Characteristic signs of glomerulonephritis are:
- Hematuria - the presence of blood in the urine. Urine acquires the color of "meat slops" or becomes dark brown or black. In cases of microhematuria, the color of urine may not change. At the beginning of the disease, fresh erythrocytes predominate, and subsequently leached out predominantly.
- Proteinuria( albuminuria) is usually mild( up to 3-6%), it lasts 2-3 weeks.
- With microscopy of urinary sediment, hyaline and granular cylinders are found, with macrogemeturia - erythrocyte.
- The study of the clearance of endogenous creatinine reveals a decrease in the filtration capacity of the kidneys.
- Zimnitsky's trial shows a decrease in diuresis, nocturia. High relative density of urine indicates the preserved concentration ability of the kidneys.
- In the blood, the content of residual nitrogen( acute azotemia), urea, the titer of ASL-O and ASG increases. The content of creatinine, cholesterol is increased.
- When studying the equilibrium of acids and bases in the blood - acidosis;a decrease in albumins, an increase in alpha and beta globulins.
- In the blood there is leukocytosis, accelerated ESR.
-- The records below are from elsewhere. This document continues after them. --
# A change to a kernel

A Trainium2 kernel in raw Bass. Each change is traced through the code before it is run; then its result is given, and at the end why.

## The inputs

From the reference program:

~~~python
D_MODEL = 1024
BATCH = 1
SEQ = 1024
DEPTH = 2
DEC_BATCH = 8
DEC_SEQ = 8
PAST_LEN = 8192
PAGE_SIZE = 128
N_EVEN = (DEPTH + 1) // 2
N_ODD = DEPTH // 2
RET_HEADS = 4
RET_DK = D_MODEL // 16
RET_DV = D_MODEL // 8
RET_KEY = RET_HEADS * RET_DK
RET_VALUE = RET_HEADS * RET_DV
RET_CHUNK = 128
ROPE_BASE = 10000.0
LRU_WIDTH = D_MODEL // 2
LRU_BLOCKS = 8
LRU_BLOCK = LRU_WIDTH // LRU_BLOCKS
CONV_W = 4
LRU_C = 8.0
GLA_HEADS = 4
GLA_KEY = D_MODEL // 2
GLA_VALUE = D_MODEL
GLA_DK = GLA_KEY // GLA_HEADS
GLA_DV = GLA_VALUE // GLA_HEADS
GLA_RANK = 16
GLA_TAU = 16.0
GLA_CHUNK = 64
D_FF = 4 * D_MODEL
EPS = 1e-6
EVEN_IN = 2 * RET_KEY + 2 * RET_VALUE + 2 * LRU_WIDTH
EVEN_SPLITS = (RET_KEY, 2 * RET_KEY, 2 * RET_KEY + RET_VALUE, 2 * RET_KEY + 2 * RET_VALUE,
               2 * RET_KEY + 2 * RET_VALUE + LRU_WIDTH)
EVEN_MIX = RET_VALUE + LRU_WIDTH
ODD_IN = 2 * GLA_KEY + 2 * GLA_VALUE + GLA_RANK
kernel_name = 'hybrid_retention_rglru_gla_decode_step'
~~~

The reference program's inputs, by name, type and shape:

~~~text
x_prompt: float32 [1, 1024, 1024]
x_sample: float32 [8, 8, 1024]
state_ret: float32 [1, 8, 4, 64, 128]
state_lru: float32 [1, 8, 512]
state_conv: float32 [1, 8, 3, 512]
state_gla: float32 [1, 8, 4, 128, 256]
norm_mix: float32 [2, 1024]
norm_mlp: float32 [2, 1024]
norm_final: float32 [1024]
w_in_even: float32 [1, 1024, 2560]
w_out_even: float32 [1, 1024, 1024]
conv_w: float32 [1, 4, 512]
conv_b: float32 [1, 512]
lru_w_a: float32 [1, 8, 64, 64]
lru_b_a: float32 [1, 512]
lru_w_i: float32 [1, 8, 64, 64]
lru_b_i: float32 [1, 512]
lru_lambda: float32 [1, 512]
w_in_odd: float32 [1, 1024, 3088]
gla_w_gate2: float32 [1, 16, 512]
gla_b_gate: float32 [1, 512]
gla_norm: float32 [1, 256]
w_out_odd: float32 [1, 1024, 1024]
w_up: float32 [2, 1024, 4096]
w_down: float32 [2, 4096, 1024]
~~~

- In doubtful cases, a kidney biopsy is performed, followed by a morphological study of the bioptic material.
Treatment of glomerulonephritis
Treatment of acute glomerulonephritis :
- Regimen( all patients with acute glomerulonephritis should be admitted to the nephrologic or therapeutic department, bed rest is prescribed.);
- Health food( Diet №7);
- Etiologic( anti-streptococcal) treatment( Penicillin, Ampiox or Erythromycin);
- Treatment with hormonal( Prednisolone) and non-hormonal immunosuppressants( Imuran, Cyclophosphamide), anti-inflammatory drugs( Voltaren), heparin;
- Symptomatic treatment( hypertension, edema, etc.);
- Treatment of complications;
- Sanatorium treatment( in the sanatoriums of Satarai-Mahi-Khasa, Yangantau, etc.);
- Clinical examination( observation for 2 years).
In the treatment of chronic glomerulonephritis , the same measures as for acute glomerulonephritis are performed, especially during periods of exacerbation.